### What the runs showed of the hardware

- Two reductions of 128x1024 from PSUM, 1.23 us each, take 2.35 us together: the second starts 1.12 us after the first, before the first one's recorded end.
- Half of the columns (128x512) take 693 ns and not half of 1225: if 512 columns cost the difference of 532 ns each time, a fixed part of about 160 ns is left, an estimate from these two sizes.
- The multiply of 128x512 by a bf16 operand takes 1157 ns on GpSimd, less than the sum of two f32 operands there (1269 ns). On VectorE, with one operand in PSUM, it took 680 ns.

....

» **WORK TASK**
Only the lines from the one containing "- Two reductions" through the final line of the material should be printed, each word for word. Both of those lines count.

» **THE COMPLETED TASK**
- Two reductions of 128x1024 from PSUM, 1.23 us each, take 2.35 us together: the second starts 1.12 us after the first, before the first one's recorded end.
- Half of the columns (128x512) take 693 ns and not half of 1225: if 512 columns cost the difference of 532 ns each time, a fixed part of about 160 ns is left, an estimate from these two sizes.
- The multiply of 128x512 by a bf16 operand takes 1157 ns on GpSimd, less than the sum of two f32 operands there (1269 ns). On VectorE, with one operand in PSUM, it took 680 ns.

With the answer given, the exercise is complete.